Вот в бесконечной «Моей прекрасной няне» фигурирует в качестве «дворецкого» Борис Смолкин – это вообще целая история. Когда Владимир Воробьев ставил в Театре музыкальной комедии свои блестящие мюзиклы, Смолкин там был на первых ролях, и я, наверное, все видела. То, что он в «Няне» делает, – это совсем неплохо, но, конечно, так, милый пустячок. Он играл Тарелкина и Расплюе-ва в мюзиклах по Сухово-Кобылину, он играл Труффальдино из Бергамо и Селестена-Флоридора в «Мадемуазель Нитуш». Первоклассно играл. Помню…
Так хорошо, так приятно от мысли, насколько все это – личное, свое, никому не подвластное, человеческое, никому не нужное, печально-сладостное: прожитый в душе театр, свои волнения, личные радости. Какой-то дивный бонус, приплюсованный к жизни. Что-то похожее на любовь, которая была счастливой, но прошла, оставив, однако, свое герметичное, плотно обставленное всяким рукодельным скарбом пространство, которое никто не сможет помацать грязными лапами.
И ничего, никаких специальных приспособлений не надо, и незачем тревожить хитроумную технику, я просто скажу себе: Олег Борисов, и он возникнет на авансцене БДТ, молодой, худой, злой, со своими горячечными глазами, он будет принцем Гарри и скажет о дурной компании, в которой кутит и шалит от избытка сил, мечтая о короне: «Я всем им знаю цену!» И совсем элементарно: включить любую Алису Фрейндлих 70-х годов. Вот она, Геля из «Варшавской мелодии», сидит за пианино, справа, в бежевом костюмчике с коричневыми рукавами, играет и поет для своего возлюбленного спустя десять лет после разлуки и говорит своим незабвенным задыхающимся голосом: «Ты будешь смеяться, Витек, я все еще люблю тебя…» Витеков, которых любит Фрейндлих, тем временем удалось увидеть трех, последовательно сменяющихся, и среди них был и Анатолий Солоницын. Он был трогательней, глубже и бесплотней всех… И сколько таких очажков завелось уже в душе – прямо и не сосчитать. И странным образом эта призрачная, нежная жизнь совместилась с моей собственной судьбой, сообщая ей удивительную ноту, причудливый привкус, смягчая жестокость и горечь прожитых лет…

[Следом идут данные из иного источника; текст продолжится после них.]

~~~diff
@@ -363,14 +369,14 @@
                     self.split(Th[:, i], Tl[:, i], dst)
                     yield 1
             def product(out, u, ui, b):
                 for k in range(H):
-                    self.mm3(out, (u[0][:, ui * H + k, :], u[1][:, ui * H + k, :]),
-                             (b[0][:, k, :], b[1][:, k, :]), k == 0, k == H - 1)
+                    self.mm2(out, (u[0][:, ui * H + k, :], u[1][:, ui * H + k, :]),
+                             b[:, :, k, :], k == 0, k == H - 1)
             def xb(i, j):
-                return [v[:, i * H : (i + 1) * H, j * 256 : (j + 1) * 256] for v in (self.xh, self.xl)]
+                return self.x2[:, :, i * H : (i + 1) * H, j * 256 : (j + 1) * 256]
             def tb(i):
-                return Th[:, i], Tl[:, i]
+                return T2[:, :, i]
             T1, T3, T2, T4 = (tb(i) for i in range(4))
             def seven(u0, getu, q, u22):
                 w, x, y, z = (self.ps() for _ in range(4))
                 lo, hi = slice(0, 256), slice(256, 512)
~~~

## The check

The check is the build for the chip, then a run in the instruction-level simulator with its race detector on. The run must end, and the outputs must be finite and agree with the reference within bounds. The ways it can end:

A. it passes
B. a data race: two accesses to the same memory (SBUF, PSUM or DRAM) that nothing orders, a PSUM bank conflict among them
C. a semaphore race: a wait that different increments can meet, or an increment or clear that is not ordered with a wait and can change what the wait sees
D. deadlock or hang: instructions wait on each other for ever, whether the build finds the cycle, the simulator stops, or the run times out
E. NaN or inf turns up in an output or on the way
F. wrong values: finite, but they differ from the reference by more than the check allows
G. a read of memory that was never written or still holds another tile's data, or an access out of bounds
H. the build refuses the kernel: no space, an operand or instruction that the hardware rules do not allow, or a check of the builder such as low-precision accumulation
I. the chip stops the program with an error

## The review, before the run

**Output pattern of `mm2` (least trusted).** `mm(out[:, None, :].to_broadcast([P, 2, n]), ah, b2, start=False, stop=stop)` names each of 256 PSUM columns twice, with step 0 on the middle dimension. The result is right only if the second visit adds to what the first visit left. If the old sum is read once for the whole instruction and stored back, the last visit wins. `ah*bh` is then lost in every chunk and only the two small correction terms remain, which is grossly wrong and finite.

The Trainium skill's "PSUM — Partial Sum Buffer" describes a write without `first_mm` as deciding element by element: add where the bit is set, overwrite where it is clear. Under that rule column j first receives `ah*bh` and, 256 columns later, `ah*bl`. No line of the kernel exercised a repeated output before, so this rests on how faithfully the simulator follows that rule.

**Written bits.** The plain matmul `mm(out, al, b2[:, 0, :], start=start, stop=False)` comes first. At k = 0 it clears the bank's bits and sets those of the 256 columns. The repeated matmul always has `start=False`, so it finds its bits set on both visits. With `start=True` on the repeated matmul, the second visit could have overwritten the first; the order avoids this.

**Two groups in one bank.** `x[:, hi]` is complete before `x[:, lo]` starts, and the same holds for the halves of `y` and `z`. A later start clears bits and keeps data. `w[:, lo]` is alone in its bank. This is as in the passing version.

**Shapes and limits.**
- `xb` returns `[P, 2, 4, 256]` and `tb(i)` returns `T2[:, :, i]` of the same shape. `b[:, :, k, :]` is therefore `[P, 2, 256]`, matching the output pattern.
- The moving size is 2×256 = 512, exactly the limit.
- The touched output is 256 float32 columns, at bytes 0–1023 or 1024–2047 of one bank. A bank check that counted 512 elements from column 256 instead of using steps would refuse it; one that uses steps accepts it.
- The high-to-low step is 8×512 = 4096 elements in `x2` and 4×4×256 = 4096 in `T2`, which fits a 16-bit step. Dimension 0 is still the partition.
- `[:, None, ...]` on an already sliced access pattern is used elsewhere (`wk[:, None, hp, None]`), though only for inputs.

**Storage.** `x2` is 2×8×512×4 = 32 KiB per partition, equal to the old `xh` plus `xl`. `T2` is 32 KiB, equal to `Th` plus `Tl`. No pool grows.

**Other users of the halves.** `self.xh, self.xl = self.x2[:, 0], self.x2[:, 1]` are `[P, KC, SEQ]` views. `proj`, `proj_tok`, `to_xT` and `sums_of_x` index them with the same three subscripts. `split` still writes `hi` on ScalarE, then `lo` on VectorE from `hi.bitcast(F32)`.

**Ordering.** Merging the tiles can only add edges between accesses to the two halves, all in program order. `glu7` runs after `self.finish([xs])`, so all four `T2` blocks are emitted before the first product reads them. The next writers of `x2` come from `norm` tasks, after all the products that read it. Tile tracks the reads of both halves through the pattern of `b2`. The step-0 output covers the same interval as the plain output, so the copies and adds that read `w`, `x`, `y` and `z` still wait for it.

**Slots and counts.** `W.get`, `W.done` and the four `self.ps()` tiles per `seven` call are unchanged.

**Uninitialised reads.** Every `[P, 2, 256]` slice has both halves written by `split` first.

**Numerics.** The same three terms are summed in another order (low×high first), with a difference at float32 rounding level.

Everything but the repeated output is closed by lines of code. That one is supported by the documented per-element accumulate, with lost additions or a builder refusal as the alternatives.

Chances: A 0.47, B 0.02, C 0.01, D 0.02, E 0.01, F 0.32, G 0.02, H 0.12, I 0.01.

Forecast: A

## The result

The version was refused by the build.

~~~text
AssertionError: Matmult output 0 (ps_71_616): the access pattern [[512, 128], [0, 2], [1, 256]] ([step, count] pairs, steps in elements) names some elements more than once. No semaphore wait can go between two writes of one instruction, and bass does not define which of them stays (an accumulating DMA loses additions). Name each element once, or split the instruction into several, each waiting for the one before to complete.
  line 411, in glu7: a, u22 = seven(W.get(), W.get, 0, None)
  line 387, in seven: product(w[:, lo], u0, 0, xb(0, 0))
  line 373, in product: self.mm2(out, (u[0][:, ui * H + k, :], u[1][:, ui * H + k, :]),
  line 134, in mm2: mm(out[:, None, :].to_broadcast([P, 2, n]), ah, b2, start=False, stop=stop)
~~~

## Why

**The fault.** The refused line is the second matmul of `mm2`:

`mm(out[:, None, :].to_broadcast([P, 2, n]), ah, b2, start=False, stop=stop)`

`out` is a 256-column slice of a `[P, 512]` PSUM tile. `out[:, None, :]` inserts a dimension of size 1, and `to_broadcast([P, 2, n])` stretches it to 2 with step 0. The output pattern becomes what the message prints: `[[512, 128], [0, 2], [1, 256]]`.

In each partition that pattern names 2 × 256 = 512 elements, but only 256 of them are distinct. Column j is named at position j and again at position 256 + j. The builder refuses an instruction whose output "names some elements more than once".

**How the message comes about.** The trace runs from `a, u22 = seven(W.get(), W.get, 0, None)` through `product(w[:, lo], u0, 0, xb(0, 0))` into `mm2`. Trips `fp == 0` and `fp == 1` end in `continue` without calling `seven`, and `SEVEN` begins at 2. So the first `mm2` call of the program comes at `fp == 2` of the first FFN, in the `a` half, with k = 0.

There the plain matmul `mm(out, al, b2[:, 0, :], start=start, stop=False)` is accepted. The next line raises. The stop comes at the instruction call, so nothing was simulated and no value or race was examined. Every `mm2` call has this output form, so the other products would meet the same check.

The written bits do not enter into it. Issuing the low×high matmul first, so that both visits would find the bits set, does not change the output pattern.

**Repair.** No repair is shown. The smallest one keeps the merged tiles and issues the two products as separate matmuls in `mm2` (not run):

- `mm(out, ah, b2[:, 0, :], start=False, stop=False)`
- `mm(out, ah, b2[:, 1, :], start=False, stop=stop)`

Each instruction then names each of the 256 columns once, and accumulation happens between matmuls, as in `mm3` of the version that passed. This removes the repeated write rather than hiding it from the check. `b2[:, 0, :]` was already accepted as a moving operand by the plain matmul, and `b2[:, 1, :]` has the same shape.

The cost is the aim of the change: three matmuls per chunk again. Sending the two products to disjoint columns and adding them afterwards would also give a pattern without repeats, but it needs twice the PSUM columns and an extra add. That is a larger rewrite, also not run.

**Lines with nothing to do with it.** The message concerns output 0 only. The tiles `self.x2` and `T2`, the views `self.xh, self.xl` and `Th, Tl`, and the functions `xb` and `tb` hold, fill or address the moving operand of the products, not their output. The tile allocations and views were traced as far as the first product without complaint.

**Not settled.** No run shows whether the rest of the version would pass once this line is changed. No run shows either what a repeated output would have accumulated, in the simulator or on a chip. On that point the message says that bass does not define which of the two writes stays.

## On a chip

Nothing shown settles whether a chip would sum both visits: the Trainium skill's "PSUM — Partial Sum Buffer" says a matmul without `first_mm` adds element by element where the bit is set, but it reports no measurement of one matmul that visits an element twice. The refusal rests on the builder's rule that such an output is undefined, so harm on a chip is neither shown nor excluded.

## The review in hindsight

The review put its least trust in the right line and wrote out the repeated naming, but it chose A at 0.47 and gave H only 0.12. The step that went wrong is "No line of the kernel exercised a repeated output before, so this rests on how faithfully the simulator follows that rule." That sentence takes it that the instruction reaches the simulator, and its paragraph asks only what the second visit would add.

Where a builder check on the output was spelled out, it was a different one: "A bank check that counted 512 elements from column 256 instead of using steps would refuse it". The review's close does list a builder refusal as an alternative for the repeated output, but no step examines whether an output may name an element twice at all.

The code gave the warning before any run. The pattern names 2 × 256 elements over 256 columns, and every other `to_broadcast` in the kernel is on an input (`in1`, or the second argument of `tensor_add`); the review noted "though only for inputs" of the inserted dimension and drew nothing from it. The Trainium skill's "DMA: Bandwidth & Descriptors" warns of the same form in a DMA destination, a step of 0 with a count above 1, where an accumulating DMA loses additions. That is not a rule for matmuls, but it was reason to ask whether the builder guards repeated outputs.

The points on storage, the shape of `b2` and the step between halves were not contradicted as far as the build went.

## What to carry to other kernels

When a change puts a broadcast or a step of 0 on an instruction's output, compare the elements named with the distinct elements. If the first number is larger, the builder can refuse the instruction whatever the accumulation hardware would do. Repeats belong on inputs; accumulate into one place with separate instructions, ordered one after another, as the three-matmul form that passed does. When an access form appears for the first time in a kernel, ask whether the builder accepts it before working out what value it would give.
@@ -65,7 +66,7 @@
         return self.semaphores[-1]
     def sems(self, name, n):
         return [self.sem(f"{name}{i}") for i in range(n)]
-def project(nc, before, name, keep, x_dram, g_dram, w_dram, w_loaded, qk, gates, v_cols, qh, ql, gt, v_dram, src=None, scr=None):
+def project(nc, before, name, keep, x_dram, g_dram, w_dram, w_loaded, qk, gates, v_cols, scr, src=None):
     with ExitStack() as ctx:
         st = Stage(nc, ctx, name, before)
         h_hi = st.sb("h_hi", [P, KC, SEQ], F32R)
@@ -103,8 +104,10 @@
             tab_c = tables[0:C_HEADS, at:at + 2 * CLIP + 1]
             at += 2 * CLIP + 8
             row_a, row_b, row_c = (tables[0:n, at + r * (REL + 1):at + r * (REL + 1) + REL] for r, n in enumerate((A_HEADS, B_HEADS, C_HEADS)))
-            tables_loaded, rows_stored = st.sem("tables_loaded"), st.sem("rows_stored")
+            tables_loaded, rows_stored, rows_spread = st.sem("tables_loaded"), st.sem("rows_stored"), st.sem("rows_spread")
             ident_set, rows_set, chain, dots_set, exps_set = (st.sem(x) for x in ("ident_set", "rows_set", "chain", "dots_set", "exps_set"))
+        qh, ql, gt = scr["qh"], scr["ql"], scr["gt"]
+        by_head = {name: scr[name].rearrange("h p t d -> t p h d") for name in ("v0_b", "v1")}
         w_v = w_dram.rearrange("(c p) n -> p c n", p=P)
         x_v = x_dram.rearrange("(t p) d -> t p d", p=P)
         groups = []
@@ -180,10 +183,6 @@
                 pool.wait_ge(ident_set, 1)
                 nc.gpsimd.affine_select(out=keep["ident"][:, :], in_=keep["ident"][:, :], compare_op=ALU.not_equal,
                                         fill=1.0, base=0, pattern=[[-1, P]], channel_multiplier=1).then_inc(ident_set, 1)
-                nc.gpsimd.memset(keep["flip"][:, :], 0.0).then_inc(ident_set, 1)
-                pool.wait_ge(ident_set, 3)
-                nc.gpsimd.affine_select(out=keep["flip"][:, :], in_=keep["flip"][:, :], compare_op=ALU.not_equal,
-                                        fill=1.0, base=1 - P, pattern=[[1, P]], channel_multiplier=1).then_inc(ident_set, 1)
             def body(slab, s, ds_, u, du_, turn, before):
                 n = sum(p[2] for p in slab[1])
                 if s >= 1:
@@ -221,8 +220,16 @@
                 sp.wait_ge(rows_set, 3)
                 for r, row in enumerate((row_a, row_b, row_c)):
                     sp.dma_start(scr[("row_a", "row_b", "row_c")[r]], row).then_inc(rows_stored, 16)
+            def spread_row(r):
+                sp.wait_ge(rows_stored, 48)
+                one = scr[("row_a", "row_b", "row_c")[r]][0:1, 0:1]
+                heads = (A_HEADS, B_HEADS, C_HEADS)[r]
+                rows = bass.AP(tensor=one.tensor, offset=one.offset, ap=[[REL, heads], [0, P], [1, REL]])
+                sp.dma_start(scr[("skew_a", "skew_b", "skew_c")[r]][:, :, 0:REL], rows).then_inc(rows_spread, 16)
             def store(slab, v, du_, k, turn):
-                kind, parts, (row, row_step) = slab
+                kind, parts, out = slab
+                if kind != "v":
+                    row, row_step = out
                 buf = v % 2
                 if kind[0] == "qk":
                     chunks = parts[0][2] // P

Что и говорить! Моя мама в молодости (50-60-е годы) играла в знаменитом самодеятельном театре Военно-механического института, была на первых ролях, так она помнит наизусть все поставленные спектакли, и кто там играл, и как играл. Вспоминая свой театр, она молодеет на 50 лет, голос обретает былую звонкость, из глаз потоками льется веселый свет. И ей что-то просквозило, просветило тогда, что-то навек милое, дорогое, сумевшее подкрасить, подсветить целую – ой как невеселую – жизнь.
Интересно, куда после смерти попадают пропавшие, сгинувшие театры? Есть ли для них свой рай и свой ад? Не «здесь» – здесь начинаются свои приключения в посмертии театров, связанные с приключениями общей культурной памяти, – а «там»?
(Смешно рассказывает в своих дневниках Олег Борисов. Будто приснился ему, после своей смерти, Георгий Александрович Товстоногов. И говорит – слушай, я тут всех собрал, Эсхила буду ставить. Давай ко мне. Борисов обрадовался, ждет, какую роль предложит ему мастер. А тот и молвит – так, это Луспекаев, это Полицеймако… а вот для тебя отличная роль, один из хора, – жду!)